職場のサポートと言っても、社員の病状が詳しくわからなければどのような仕事ができるのか判断が非常に難しく、企業の負担も大きくなってしまいます。そこで、今回の会議で生稲さんは、職場のみではなく「主治医、会社、産業医・カウンセラーのトライアングル型のサポート体制」が必要であることを提言し、こう語っています。

まず、罹患した社員から、業務内容、勤務時間、通勤時間などを記載した書面を主治医に渡します。それを参考にして主治医が現在の症状とか治療内容、今できること、できないことなどを詳しく書いた意見書のようなものを作って患者である社員に戻します。それを会社に提出しまして、会社が産業医・心理カウンセラーと当人を交えてその意見書をもとに仕事と治療の両立ができるよう労働内容とか時間などを決定した書類を作成する。その治療状況によってそれぞれの書類というのは見直し、変更可能といったそういうものなんですけども、こういった体制を。ぜひシステム化していただきたい

企業と医療機関の連携に関しては、今回の会議で塩崎厚生労働大臣からも触れられており、厚生労働省が「医療機関向け企業連携マニュアル」を新たに策定し、研修を行うとのことです。

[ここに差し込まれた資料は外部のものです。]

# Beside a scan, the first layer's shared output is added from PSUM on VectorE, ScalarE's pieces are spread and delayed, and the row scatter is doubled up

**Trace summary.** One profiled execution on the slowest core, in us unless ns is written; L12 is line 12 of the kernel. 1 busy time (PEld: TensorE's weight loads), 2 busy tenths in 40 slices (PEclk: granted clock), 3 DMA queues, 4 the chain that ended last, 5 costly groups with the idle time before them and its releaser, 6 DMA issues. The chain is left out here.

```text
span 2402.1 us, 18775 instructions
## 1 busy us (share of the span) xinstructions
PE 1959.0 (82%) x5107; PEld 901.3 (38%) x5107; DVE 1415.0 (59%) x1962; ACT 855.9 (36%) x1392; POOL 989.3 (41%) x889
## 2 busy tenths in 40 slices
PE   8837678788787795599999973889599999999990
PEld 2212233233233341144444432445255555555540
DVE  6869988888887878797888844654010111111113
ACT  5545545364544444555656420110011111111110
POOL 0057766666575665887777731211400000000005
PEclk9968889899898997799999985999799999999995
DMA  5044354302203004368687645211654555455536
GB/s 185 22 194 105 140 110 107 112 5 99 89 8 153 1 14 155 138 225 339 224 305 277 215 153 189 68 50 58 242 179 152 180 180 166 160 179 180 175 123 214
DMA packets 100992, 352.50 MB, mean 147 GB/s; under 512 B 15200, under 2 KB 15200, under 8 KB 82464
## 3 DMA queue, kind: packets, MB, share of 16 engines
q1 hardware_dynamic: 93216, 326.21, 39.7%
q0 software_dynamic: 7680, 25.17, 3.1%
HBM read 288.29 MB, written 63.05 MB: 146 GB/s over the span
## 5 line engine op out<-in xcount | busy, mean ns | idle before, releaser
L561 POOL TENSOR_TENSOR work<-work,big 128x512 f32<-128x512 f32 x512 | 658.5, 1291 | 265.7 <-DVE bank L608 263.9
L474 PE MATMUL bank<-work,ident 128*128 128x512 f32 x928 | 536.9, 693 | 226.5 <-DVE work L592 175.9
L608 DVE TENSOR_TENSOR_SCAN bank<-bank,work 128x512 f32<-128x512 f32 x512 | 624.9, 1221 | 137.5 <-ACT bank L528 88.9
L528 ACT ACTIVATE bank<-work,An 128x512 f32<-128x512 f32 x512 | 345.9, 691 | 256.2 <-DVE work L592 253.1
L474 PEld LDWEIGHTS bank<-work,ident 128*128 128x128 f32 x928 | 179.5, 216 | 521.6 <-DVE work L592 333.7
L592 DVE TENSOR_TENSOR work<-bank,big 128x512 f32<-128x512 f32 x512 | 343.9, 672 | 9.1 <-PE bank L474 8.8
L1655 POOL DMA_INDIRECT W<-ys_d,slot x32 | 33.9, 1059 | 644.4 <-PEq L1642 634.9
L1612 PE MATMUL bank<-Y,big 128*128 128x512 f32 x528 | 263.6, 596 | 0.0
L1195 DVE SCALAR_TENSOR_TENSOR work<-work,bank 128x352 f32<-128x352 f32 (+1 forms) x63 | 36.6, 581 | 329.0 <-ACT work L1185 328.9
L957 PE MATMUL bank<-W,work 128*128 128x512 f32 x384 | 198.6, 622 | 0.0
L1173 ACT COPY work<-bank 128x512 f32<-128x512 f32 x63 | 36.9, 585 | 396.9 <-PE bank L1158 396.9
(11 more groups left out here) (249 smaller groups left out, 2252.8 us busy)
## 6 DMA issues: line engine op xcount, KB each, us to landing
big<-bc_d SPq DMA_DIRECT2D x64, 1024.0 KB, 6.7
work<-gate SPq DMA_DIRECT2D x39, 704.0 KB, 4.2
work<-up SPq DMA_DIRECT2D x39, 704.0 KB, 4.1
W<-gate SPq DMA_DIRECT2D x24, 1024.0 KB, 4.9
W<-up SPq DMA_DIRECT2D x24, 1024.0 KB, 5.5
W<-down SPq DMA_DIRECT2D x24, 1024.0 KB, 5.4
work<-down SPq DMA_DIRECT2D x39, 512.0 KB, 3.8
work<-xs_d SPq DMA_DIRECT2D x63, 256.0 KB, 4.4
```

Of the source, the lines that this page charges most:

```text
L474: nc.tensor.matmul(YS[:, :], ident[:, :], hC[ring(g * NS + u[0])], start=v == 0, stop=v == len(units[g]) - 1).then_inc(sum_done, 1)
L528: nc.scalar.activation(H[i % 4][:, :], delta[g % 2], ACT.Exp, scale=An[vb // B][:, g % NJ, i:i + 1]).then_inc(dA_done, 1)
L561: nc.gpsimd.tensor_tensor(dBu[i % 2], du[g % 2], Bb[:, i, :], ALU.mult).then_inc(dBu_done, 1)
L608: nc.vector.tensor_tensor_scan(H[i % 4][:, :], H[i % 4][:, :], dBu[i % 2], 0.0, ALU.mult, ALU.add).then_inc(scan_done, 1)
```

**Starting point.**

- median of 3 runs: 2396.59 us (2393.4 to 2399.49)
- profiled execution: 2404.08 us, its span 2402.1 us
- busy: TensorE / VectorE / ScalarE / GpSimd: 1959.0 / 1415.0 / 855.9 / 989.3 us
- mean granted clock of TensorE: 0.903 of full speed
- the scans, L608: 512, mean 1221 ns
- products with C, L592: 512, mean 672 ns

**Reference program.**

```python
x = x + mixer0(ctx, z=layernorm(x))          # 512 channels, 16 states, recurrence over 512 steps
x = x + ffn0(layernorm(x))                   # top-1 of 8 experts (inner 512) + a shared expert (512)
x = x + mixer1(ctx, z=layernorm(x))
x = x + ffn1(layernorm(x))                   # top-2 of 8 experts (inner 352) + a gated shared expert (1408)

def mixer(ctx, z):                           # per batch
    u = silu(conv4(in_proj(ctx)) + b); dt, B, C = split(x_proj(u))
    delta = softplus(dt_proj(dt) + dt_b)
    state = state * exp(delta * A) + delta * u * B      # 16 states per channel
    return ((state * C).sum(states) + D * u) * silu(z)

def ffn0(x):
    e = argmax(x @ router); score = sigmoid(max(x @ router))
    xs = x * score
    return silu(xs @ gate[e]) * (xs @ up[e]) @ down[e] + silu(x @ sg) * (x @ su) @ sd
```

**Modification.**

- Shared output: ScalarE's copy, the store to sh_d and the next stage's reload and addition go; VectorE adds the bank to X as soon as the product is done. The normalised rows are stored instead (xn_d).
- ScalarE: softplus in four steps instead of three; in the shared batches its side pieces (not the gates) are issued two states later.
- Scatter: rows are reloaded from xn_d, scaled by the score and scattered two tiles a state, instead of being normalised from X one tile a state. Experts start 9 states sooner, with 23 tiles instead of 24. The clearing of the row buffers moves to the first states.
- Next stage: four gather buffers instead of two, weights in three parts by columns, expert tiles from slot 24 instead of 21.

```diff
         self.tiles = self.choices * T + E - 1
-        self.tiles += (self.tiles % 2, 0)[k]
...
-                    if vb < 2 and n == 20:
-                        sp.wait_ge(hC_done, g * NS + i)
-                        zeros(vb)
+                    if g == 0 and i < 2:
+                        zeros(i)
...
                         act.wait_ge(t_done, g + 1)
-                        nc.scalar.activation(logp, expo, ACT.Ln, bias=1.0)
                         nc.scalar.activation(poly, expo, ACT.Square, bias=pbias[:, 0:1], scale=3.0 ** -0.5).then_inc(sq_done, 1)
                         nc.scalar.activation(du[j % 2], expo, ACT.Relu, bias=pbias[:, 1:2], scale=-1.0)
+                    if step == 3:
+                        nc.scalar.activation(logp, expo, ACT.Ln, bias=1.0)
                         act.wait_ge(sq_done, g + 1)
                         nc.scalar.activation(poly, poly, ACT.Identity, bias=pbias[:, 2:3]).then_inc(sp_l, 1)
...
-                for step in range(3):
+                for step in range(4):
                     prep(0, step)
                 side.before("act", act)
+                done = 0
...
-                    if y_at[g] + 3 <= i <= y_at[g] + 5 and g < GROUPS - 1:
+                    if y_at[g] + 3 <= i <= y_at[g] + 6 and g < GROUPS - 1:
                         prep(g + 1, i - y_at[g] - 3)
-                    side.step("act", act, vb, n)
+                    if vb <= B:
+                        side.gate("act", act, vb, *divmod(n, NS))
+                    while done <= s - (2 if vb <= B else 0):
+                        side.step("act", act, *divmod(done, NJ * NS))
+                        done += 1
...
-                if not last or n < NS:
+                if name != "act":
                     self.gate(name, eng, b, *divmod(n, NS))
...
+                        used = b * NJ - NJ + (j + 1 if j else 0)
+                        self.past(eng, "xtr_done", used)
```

また、厚生労働書は2月に「事業場における治療と職業生活の両立支援のためのガイドライン」を公表しています。これは、事業場が、がん、脳卒中、心疾患、糖尿病、肝炎などの疾病を抱える労働者に対して、治療と職業生活が両立できるようにするための取組などをまとめたものです。このガイドラインには法的な拘束力はありません。しかし、今後は「1億総活躍プラン」や「働き方改革実現会議」での議論を経て、法制度が整えられていく可能性もあります。

実は、今の職場にも闘病中の方はいるかもしれません。無知による偏見をなくしていくためにも、身近な問題として注目していきたいところです。